AIM OF THE TASK: In the material below, find each line with the word "steady" and list it.

(MATERIAL PROVIDED)

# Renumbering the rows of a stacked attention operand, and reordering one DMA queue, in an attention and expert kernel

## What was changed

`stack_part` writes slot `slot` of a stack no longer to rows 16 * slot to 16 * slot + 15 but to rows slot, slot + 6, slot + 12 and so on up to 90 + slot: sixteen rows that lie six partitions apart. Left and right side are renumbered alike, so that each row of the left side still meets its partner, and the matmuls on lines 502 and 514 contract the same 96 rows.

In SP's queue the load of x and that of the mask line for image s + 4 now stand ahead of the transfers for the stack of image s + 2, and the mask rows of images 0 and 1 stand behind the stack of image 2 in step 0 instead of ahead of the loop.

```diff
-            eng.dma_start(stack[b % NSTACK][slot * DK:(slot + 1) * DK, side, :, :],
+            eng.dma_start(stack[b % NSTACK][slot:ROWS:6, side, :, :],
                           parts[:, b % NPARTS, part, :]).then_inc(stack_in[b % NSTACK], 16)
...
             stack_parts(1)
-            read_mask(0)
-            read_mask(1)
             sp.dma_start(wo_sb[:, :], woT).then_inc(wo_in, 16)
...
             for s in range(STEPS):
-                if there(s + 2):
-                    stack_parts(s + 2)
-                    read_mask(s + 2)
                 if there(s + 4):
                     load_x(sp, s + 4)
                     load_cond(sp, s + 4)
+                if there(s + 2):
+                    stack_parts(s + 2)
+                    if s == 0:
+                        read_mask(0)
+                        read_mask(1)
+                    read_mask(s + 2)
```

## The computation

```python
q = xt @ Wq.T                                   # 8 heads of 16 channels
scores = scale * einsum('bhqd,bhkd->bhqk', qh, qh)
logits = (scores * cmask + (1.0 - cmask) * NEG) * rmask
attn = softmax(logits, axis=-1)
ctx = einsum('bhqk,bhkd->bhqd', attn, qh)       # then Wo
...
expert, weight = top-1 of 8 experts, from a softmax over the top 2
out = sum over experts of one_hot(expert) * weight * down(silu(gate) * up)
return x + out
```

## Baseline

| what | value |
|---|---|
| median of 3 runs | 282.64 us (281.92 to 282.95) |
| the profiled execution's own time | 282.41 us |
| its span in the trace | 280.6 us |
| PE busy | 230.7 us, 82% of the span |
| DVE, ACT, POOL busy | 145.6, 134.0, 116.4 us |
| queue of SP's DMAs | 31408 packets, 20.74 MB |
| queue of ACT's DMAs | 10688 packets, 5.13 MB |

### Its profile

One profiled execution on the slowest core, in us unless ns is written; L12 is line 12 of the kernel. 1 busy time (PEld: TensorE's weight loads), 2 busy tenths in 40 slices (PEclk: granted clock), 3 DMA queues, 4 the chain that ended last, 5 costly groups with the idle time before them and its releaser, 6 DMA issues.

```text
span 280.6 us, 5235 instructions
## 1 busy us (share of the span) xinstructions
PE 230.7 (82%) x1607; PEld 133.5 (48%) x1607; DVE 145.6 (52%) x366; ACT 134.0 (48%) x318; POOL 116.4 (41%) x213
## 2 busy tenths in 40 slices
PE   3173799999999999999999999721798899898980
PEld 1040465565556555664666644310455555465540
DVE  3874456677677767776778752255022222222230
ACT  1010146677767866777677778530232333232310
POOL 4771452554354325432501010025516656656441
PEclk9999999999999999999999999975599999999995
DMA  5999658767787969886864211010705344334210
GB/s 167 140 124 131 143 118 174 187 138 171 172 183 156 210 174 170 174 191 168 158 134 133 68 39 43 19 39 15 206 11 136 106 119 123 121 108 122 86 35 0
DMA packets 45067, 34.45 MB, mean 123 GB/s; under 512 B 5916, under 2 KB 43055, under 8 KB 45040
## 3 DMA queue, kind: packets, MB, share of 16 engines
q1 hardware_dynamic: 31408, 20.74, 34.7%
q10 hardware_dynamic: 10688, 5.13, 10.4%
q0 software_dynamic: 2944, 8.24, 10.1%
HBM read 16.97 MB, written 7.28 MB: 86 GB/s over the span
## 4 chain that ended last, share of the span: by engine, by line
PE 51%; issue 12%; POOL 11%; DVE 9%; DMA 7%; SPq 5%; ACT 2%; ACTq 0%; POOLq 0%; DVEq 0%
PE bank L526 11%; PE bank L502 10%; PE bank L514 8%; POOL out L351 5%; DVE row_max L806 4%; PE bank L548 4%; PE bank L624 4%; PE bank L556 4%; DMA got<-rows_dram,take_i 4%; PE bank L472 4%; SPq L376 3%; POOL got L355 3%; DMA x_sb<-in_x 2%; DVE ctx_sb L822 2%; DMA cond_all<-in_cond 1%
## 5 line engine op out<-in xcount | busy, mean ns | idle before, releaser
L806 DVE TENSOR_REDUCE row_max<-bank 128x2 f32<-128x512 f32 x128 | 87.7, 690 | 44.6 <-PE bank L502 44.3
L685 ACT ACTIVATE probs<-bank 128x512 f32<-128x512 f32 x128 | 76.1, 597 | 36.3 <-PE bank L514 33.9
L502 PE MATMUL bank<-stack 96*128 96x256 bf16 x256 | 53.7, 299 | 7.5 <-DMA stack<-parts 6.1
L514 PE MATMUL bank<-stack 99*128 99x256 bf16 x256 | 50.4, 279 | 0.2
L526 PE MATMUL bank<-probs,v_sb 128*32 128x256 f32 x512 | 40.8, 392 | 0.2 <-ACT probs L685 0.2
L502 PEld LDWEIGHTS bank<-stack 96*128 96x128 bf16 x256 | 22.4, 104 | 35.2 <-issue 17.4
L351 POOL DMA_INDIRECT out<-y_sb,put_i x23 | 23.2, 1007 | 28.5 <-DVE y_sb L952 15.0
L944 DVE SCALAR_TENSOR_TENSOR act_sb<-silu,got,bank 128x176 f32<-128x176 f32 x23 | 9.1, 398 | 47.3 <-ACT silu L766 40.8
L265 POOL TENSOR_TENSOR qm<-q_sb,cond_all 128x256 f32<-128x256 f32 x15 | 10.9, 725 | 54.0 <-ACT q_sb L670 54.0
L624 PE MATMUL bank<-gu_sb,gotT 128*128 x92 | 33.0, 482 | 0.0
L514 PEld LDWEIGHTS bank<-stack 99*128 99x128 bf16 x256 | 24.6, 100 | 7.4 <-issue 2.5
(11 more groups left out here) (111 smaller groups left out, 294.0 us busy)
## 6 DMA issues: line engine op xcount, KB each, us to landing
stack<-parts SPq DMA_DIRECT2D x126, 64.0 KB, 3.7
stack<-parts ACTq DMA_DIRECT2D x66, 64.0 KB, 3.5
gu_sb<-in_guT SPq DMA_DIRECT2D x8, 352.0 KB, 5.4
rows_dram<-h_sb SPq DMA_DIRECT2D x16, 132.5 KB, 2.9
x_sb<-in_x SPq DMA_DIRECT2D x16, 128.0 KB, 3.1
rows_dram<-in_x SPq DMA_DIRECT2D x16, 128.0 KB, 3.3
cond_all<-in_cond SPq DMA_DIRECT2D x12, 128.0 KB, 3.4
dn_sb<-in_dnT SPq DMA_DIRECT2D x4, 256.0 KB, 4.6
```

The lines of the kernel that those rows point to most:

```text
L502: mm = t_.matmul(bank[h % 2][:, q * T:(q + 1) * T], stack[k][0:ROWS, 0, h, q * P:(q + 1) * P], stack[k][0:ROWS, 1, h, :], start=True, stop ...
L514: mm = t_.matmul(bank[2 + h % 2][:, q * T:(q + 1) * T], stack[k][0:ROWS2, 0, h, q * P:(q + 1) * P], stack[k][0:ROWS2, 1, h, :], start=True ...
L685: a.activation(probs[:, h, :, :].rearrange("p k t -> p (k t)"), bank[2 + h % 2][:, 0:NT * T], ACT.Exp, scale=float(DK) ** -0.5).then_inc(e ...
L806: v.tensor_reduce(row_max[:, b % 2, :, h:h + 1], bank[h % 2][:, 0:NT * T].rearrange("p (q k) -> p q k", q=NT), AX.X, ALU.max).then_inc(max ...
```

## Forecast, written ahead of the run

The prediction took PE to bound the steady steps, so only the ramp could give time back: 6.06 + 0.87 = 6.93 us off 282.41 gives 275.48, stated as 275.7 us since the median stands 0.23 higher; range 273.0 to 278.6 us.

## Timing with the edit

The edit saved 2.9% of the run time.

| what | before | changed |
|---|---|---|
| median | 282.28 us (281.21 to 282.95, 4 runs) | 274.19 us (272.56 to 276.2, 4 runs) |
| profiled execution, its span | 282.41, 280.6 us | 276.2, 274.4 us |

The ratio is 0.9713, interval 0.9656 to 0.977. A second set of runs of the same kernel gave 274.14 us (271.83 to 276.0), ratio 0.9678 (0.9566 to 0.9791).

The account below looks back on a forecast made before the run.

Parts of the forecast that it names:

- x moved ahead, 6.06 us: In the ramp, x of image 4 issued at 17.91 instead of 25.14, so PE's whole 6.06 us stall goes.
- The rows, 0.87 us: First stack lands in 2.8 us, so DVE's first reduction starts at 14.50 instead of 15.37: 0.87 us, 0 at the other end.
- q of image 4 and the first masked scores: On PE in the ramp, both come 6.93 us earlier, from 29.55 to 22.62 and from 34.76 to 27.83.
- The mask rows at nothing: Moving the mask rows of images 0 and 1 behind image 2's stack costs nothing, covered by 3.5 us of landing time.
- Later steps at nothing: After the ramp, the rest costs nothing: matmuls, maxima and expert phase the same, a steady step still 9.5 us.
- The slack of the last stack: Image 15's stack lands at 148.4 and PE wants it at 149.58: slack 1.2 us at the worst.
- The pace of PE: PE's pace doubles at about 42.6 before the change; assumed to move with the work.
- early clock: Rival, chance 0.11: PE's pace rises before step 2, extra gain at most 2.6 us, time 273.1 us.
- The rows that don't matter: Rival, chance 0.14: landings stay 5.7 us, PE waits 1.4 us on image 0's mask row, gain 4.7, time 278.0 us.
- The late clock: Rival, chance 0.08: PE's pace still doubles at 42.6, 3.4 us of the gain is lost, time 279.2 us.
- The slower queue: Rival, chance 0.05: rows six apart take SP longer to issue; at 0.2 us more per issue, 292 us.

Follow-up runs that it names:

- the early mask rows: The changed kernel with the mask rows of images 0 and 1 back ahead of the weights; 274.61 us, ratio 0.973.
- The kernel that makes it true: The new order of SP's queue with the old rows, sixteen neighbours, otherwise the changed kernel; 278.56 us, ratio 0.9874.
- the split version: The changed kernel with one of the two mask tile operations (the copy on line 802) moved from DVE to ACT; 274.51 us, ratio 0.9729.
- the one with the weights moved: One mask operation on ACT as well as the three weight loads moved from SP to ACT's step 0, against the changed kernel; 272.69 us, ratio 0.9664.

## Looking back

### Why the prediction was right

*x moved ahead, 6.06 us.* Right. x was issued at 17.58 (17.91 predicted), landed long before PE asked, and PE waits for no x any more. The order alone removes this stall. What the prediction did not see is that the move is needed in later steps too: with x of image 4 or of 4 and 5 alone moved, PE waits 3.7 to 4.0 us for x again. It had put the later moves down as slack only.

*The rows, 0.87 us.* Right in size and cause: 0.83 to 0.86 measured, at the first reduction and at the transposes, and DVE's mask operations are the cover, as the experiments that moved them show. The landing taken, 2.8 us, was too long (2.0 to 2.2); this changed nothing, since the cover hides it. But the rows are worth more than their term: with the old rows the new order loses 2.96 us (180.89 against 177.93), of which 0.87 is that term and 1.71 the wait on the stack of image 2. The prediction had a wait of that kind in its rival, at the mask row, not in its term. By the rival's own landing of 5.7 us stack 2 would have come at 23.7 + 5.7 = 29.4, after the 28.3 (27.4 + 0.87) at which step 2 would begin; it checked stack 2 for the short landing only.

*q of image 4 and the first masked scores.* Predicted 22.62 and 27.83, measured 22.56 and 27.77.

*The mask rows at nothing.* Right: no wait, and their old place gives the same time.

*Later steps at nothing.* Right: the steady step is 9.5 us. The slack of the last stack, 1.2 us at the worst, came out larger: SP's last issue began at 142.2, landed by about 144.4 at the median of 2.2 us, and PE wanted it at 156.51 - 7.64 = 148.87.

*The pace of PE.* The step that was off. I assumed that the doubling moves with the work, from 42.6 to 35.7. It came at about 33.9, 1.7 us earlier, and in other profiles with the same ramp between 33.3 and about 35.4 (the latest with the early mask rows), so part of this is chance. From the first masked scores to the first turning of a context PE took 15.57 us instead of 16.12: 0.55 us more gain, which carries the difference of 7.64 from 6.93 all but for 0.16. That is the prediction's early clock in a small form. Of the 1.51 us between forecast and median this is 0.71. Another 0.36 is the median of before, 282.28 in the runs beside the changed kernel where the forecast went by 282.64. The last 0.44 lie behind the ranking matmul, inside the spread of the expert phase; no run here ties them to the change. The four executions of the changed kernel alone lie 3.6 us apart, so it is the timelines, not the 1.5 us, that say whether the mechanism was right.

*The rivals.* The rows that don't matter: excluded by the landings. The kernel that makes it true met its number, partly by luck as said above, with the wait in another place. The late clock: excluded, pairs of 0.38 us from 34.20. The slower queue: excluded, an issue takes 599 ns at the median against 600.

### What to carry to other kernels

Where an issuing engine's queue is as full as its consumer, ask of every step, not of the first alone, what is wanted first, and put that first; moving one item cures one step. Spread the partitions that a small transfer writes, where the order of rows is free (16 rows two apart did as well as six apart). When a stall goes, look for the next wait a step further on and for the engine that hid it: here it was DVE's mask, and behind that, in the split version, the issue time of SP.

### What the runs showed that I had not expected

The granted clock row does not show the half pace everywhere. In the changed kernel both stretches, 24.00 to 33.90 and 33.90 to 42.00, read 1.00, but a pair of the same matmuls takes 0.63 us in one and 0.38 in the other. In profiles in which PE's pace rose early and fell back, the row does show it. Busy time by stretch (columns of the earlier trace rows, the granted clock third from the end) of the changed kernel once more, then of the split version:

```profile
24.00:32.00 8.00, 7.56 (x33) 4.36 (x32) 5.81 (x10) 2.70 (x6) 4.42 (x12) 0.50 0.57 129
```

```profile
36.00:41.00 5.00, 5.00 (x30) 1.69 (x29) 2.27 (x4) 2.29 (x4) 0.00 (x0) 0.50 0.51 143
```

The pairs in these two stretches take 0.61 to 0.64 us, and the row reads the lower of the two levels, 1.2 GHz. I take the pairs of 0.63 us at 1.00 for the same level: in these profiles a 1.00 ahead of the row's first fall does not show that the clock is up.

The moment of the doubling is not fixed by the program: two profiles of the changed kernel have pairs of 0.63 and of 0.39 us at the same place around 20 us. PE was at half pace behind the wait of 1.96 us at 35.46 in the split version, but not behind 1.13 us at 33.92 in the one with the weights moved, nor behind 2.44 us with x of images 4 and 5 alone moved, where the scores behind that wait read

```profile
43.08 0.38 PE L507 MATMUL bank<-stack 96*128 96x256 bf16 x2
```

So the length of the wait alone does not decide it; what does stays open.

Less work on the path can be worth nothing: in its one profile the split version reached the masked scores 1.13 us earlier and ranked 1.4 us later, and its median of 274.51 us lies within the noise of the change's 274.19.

(End MATERIAL PROVIDED)

YOUR SOLUTION:
The prediction took PE to bound the steady steps, so only the ramp could give time back: 6.06 + 0.87 = 6.93 us off 282.41 gives 275.48, stated as 275.7 us since the median stands 0.23 higher; range 273.0 to 278.6 us.
- Later steps at nothing: After the ramp, the rest costs nothing: matmuls, maxima and expert phase the same, a steady step still 9.5 us.
*Later steps at nothing.* Right: the steady step is 9.5 us. The slack of the last stack, 1.2 us at the worst, came out larger: SP's last issue began at 142.2, landed by about 144.4 at the median of 2.2 us, and PE wanted it at 156.51 - 7.64 = 148.87.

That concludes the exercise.